Deaths and disappearances

According to the government, a total of 621 people were arrested in N'Djamena and taken to Koro Toro, a high-security prison in the middle of the desert 600 kilometres from the capital. 

Witnesses told the NGO that several people had died on the way to the prison due to deprivation of "food and water".

The rights group added that the minors arrested during the protests – 83 according to the authorities – were held in the same cells and rooms as adults for at least the first two weeks of their incarceration.

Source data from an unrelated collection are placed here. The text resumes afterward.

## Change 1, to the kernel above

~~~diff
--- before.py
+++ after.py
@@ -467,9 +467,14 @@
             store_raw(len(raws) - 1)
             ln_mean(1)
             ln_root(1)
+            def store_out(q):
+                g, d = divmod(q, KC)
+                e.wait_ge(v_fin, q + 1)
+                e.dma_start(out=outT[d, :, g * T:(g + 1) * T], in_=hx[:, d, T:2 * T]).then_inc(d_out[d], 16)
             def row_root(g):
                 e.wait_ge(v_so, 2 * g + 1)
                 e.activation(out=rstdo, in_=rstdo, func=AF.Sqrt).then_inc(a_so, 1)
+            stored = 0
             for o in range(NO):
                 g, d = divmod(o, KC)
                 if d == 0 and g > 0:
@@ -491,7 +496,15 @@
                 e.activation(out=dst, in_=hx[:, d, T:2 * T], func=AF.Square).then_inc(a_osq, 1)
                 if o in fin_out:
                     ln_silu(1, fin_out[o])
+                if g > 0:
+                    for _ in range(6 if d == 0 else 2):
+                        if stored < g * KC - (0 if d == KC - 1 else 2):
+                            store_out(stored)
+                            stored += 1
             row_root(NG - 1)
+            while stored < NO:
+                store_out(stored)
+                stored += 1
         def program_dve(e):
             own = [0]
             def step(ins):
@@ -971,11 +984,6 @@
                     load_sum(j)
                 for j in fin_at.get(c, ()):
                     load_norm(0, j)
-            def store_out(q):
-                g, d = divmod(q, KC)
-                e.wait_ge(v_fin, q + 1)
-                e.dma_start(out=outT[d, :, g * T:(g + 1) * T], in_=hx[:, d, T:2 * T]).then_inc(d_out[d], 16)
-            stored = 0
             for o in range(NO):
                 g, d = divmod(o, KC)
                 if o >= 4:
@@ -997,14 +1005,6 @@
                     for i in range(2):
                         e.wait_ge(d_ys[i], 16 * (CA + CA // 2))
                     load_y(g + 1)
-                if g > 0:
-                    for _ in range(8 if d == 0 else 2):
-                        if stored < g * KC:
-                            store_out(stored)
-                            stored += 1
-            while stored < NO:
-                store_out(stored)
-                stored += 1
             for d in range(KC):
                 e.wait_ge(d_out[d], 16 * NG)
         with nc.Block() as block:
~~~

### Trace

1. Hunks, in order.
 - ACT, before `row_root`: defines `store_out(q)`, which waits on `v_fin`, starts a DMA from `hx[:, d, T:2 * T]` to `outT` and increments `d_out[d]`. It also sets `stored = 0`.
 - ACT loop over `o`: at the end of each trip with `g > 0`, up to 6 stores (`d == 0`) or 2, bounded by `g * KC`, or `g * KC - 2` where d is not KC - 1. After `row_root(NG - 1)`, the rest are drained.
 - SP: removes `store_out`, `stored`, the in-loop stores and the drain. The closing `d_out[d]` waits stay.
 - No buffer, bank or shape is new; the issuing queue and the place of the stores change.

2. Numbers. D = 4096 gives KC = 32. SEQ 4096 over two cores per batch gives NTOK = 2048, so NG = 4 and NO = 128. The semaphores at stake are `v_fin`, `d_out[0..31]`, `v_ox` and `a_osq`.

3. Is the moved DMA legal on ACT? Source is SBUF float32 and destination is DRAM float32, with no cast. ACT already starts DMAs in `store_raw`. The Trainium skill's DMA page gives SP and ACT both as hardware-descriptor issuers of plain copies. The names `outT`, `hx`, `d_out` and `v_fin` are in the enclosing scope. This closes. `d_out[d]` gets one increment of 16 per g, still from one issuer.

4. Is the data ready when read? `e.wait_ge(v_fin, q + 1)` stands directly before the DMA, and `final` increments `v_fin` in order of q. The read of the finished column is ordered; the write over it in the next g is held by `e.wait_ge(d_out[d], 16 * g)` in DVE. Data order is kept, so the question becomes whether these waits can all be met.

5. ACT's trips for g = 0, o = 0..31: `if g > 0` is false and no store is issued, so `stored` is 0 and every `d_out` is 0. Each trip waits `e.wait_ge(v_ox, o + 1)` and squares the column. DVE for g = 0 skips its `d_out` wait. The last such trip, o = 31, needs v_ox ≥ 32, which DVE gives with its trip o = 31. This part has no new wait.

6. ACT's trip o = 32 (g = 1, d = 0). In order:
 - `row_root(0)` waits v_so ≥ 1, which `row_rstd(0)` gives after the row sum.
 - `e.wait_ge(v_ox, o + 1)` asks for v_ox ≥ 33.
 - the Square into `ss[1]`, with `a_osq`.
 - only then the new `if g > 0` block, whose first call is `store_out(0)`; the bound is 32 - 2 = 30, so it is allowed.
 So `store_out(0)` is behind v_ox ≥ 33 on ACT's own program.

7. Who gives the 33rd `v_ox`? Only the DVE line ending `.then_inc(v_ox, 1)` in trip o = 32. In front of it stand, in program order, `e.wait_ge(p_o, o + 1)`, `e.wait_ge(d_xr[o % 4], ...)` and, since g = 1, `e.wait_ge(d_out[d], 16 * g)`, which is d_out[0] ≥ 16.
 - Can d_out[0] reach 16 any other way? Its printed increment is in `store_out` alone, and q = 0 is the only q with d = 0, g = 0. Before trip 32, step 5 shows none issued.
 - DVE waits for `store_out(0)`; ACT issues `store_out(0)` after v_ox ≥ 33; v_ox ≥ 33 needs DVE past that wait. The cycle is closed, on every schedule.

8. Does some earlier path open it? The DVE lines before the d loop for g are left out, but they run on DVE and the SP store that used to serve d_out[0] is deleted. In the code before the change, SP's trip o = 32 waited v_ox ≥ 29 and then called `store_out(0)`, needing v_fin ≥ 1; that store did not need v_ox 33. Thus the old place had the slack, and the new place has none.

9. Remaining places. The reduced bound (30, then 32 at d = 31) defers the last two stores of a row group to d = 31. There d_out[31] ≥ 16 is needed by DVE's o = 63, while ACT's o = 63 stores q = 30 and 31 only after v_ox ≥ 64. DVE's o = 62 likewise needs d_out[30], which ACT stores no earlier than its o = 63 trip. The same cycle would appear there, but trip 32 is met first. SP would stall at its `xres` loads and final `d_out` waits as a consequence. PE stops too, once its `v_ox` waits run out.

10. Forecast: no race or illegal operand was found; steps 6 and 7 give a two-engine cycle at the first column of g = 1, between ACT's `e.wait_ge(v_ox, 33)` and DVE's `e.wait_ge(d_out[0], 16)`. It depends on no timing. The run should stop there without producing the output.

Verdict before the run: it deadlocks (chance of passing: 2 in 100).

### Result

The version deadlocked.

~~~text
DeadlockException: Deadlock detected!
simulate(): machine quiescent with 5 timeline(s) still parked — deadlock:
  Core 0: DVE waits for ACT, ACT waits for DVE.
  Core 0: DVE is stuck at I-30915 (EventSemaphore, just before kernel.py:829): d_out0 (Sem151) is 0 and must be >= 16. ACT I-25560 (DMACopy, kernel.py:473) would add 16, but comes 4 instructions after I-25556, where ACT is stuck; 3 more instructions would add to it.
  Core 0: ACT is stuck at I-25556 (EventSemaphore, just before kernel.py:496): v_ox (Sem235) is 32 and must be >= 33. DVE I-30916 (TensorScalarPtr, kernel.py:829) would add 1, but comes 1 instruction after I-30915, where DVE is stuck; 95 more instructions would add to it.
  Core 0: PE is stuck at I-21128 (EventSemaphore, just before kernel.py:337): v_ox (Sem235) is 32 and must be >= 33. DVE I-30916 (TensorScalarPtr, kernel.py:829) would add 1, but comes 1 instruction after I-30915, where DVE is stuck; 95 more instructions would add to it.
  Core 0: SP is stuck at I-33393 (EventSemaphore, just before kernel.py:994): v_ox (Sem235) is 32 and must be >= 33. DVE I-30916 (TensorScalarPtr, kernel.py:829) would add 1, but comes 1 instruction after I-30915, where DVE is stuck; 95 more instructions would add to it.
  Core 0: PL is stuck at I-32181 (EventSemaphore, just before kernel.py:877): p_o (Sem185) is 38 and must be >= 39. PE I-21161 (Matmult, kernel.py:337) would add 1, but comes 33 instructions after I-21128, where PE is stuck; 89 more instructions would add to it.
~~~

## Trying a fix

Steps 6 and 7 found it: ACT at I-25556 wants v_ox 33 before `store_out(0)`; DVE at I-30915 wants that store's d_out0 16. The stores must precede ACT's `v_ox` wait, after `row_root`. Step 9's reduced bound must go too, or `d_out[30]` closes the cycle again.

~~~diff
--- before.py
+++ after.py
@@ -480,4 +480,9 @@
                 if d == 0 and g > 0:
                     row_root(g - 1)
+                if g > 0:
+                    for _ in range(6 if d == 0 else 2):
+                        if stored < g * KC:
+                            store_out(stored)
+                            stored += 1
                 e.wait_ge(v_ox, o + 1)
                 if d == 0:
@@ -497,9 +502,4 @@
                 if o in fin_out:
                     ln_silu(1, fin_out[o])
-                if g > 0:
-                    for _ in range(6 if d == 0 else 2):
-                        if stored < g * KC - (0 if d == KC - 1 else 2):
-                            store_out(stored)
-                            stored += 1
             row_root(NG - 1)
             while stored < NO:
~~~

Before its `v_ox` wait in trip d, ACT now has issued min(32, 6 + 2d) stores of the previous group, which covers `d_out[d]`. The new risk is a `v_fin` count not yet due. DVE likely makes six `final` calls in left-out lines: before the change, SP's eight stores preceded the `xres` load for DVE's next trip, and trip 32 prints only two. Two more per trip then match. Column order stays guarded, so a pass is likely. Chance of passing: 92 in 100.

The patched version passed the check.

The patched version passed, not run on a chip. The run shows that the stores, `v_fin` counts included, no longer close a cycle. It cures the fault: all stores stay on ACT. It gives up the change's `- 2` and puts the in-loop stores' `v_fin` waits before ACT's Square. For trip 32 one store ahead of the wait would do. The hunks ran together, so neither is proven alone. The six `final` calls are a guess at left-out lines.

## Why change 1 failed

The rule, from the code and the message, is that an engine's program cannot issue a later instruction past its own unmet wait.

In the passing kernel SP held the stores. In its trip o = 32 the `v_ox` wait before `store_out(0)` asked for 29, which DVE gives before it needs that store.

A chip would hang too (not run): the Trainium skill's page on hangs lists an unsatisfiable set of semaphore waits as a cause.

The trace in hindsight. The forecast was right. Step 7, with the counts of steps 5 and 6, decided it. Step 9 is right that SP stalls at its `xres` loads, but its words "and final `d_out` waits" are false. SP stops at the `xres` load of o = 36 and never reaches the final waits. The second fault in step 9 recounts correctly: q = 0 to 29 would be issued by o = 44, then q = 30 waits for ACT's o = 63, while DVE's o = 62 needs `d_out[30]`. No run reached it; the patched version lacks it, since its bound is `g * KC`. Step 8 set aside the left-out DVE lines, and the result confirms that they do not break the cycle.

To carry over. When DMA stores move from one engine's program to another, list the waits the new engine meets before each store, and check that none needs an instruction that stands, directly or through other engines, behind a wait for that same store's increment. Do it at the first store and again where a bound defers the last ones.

The report also cites witnesses who say that security forces "driving unmarked cars" went to "communities known to support political opposition groups.

The organisation also points to several cases of "enforced disappearances": detainees whose "whereabouts remain unknown and whose family members and lawyers have requested information in vain".

Meanwhile, the report has also highlighted that civil society leaders and lawyers have no confidence in either the independence or effectiveness of a commission of inquiry that was launced by the Economic Community of Central African States in the aftermath of the October demonstrations.

The NGO has recommended that the Office of the United Nations High Commissioner for Human Rights should be called in to assist with the investigations.